Today’s waxy pop art comes from the 1985 Topps Pro Wrestling card set (which I’ve yet to procure any stickers for sadly.)

Peel Here #105: Rescued from 23 years of un-love!

The wife and I were browsing one of our local antique malls recently when I stumbled on a new booth with a couple bins of ephemera.  I usually strike out when I find stacks of magazines and paper as the stuff I’m interested in, kids stuff mostly, just doesn’t seem to register as profitable.   But something caught my eye that got me to stop, a bit of Mylar sticking out from the stack that looked really familiar.  Sure enough, it was the outer packaging of a sticker collecting set put out by Diamond back in 1987.  This particular set contained a G.I. Joe sticker collector album and ten packs of stickers…

I’ve talked about this fad before with a set of Jem, Hulk Hogan’s Rock ‘n’ Wrestling, and the Filmation Ghostbusters stickers, but basically in the late 70s through the early 90s there were a handful of companies (the main one is called Panini) producing sticker collecting sets that took a cue from the excitement surrounding baseball and bubblegum cards.  Instead of releasing sheets of all purpose stickers, companies like Panini and Diamond would put together mini collector albums, these magazine-like books that you’d fill with specific stickers to illustrate a story or to fill out sports team rosters.  The hobby is mainly a European one which is still going strong today.  I haven’t really seen is stateside since the 90s though.

  

What’s a little sad is that while inspecting the set I noticed that there was a little piece of wrapping paper tapes to the back.  This had been intended as a Christmas present for someone back in 1987 and it was never opened.  For 23 years this sticker set has been laying around unloved, and I planned on righting that wrong.  I never had the G.I. Joe set growing up (I only had a handful of Topps branded baseball sets and the Transformers the Movie set), so I was really excited to get this home and see what was inside…

My biggest fear was that the stickers wouldn’t stick to the pages after all this time.  Of all the stickers in my collection, there are only a handful that could probably still be used as intended.  Most, including just about all of the Topps, Donruss, and Fleer sticker cards have bonded semi-permanently with their backing, and even if they can be peeled up, they just don’t have any stick left in them.  With a sticker book like this it would be a shame if they didn’t work anymore, but my fears were assuaged.  The stickers stuck just fine!
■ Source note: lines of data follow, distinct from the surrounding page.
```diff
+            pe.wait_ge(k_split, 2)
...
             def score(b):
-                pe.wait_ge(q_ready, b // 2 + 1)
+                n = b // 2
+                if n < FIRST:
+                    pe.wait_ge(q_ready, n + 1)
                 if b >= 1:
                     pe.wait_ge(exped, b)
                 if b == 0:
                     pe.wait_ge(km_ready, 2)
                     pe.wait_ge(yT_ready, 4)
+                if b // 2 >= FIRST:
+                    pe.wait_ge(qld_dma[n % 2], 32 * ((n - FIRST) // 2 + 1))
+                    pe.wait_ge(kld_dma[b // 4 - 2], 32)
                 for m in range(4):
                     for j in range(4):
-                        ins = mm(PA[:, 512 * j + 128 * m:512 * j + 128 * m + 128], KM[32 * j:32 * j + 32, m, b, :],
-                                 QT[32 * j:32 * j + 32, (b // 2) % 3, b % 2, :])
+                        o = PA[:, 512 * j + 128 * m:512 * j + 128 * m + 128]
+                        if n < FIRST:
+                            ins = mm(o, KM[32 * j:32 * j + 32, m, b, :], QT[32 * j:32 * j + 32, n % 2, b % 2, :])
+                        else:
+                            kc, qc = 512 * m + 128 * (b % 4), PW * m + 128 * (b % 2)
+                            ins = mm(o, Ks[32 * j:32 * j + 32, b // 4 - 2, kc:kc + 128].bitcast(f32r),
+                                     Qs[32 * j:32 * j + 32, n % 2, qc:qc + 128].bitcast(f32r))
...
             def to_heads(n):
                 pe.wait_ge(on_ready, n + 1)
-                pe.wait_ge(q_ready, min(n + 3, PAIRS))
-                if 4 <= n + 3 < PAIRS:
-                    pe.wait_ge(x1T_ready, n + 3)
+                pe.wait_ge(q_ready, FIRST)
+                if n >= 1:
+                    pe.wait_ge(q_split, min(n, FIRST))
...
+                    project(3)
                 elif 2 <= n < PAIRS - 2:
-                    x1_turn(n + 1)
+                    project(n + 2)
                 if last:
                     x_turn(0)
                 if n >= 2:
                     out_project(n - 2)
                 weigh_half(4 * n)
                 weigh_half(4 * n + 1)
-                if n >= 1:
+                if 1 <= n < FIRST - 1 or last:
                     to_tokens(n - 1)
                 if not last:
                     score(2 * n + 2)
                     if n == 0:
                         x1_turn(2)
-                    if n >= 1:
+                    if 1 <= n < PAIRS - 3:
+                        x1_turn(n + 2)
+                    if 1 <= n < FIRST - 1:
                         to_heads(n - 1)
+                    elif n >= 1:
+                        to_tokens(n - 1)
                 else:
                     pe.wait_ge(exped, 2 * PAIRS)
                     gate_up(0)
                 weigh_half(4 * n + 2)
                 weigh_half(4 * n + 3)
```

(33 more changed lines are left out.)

One of the things that I love about this set is that it featured a bunch of stickers which utilized the packaging art from the figures.  I love this art and it’s really cool to finally get a hold of some for characters that I hadn’t seen in years like Chuckles and Jinx.  I only managed to get 4 of these pieces in the 10 packs which is kind of a shame.  It makes me want to rush over to eBay and see if I can’t complete this set…

   

These album sets were also fun because they typically featured some sort of activities on the pages to go along with the story and the stickers.  The gimmicks in this set are hidden printing on the pages, much like the McDonald’s calendar I shared a while ago.  The set comes with a little red cellophane decoder screen that filters out the obscuring red ink overlays to reveal secret messages, character file-card info, and the answers to puzzles.  Below you can get an idea of what these games were like with the mismatched hats of the following four Joe team members (which I’ve digitally un-obscured with the modern magic of Photoshop…)
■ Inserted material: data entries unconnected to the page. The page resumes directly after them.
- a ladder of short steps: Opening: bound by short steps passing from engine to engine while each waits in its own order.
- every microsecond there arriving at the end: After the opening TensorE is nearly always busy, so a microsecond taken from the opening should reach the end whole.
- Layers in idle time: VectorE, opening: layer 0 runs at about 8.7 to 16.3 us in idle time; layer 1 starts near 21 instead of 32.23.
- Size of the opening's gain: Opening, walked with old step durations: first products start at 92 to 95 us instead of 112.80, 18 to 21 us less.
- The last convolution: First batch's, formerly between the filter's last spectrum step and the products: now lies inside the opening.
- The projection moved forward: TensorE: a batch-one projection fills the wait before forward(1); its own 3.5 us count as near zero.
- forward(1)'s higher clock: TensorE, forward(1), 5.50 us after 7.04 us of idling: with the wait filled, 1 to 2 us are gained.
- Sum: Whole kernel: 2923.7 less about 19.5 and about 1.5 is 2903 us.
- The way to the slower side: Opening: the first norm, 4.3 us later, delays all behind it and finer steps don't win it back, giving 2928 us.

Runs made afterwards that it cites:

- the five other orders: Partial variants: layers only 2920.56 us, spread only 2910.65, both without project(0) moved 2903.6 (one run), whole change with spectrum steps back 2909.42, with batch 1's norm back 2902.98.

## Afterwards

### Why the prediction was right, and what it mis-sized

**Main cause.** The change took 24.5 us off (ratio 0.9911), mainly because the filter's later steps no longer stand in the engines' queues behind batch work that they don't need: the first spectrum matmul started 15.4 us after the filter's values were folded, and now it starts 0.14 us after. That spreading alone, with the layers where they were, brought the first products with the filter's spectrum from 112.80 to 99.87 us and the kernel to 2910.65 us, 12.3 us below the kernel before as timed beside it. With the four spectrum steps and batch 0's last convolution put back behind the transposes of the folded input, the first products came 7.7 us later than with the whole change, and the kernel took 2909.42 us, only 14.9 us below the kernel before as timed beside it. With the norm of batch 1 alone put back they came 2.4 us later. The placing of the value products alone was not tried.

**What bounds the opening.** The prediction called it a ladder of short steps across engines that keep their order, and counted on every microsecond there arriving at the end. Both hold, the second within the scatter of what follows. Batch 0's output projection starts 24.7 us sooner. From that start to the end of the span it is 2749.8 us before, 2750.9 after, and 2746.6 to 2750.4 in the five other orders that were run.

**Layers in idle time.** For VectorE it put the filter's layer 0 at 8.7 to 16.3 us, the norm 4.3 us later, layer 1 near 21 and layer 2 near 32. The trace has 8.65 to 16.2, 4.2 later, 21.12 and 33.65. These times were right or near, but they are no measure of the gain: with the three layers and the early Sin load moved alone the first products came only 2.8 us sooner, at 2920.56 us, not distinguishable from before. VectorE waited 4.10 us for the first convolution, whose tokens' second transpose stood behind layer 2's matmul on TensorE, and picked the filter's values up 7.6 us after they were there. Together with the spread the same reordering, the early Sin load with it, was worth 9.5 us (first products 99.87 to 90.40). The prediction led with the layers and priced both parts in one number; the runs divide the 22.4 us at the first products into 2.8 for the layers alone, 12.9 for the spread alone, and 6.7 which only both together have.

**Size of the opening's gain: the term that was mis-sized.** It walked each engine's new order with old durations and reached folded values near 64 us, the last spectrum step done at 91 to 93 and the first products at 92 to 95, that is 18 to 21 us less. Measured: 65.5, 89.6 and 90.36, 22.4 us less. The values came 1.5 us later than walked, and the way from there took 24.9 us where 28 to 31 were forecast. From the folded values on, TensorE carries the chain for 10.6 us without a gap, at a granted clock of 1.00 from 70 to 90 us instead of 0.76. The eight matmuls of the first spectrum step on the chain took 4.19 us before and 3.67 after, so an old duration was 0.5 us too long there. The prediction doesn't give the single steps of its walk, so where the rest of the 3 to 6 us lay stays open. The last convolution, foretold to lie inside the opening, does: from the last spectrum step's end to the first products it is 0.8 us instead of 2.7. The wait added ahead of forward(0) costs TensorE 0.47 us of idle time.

It’s also kind of neat that Diamond took the time to print out the sticker images on the majority of the spots where the actual stickers are supposed to be applied so that kids who couldn’t track them all down had a chance to more or less follow along with the story (again with their trusty decoder strip.)  The one time when they refrained from this was with the images that required multiple stickers to complete.  These are considered top secret, which is also kind of neat as it enhances the collectability factor.  I know I always relished the feeling of completing a four-sticker image.  The artwork in the album is pretty decent as well (even though the cover of the book is kind of fugly.)  In particular I really dug this hidden image of Zartan posing as a government agent.

Again, through the magic of Photoshop we can see both images clearly probably for the first time in 23 years…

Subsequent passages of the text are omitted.